Любка в сердцах завертела колесиком, ища другую частоту. В какой-то момент сквозь политическое громогласие прорвалась приятная музыка из «Лебединого озера». Успокоившись на этом, Любка сварила овсянки, намешала туда сырого фарша и выпустила из комнаты Мулю.

Муля вошла со степенным и даже немного оскорбленным достоинством. Ощерив зубки, она выела из овсянки весь мясной фарш и, переваливаясь, затрусила к двери. Глаза у нее поблескивали, как от маслица.

Любка со вздохом поменяла рабочий халат на не очень замызганный, затянула на Муле ошейник и вышла с ней во двор. У подъезда стоял Артем сотоварищи и Валентин Сергеевич — сосед с четвертого этажа. Все курили.

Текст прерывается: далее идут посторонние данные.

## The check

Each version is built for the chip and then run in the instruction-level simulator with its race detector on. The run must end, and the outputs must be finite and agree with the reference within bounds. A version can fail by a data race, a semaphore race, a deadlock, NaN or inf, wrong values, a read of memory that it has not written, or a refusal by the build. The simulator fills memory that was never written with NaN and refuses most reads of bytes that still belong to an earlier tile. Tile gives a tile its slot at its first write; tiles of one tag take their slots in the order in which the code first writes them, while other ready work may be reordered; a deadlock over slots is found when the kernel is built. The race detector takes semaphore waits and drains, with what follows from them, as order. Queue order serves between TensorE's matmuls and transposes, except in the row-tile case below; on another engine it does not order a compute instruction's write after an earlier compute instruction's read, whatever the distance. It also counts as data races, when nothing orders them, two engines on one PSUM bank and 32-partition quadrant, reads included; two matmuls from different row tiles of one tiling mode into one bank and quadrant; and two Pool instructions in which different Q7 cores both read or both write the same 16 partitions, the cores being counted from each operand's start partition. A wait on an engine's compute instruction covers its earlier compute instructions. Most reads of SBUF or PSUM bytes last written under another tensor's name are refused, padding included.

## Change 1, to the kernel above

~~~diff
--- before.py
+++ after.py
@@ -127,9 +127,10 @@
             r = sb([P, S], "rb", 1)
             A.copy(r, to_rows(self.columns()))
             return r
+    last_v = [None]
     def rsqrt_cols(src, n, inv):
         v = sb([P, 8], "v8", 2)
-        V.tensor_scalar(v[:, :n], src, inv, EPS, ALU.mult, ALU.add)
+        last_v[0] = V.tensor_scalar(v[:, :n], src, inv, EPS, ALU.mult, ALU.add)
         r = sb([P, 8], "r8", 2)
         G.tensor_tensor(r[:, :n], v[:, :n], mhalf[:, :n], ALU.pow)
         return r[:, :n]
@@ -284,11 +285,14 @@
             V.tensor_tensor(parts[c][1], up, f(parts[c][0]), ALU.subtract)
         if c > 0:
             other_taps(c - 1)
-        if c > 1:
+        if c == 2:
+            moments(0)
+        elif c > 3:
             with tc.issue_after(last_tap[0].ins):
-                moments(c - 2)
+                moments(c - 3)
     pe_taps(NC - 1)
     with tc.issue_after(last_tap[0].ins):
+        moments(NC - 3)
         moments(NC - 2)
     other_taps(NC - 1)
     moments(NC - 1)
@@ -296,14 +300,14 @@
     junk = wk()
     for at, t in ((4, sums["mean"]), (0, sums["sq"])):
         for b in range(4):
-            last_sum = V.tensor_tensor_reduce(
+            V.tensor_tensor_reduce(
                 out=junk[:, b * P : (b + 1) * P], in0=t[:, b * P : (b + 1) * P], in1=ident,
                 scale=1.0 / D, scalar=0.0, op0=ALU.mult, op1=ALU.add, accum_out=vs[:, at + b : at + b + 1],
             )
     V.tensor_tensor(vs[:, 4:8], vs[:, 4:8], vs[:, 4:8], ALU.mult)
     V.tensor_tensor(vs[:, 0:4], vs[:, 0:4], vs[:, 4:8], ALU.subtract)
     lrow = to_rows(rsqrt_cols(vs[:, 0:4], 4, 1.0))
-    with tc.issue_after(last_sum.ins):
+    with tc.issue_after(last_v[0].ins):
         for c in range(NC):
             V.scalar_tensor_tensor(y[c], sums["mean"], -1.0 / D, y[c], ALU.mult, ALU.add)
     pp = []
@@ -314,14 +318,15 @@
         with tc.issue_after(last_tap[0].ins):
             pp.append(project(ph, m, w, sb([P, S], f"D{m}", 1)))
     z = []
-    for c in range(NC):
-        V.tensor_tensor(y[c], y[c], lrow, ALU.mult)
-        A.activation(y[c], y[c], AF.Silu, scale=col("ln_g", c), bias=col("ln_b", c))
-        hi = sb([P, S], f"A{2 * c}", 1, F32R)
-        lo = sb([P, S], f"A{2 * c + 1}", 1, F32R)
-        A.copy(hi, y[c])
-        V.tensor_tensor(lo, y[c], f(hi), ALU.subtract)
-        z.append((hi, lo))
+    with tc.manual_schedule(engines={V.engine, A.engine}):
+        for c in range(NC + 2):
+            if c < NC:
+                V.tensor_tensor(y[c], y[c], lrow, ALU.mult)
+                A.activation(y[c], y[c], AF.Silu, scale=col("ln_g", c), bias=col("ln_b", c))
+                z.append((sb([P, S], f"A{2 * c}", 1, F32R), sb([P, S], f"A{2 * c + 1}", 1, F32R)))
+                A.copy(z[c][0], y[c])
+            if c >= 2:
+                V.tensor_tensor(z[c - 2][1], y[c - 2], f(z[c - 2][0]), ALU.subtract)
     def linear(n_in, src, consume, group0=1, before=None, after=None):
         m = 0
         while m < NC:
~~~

— Вот тебе, бабушка, и Юрьев день, — говорил один из эскулапов, когда Любка выходила из парадного.

— Подождите, Саша! — непонятно нервничая и отчаянно разминая сигарету перебивал Валентин Сергеевич. — Не стоит так сразу… Может быть, общая ситуация изменится к лучшему… Вот вы представьте себе; я кандидат наук, имею публикации, а зарабатываю меньше, чем какая-нибудь студентка, которая приходит ко мне на пересдачу. А она просто девочка на телефоне в кооперативе.

— Я не знаю, сколько вы теперь будете получать, Валентин Сергеевич, — со знанием дела ухмыльнулся медик, — но знаю, что будете преподавать.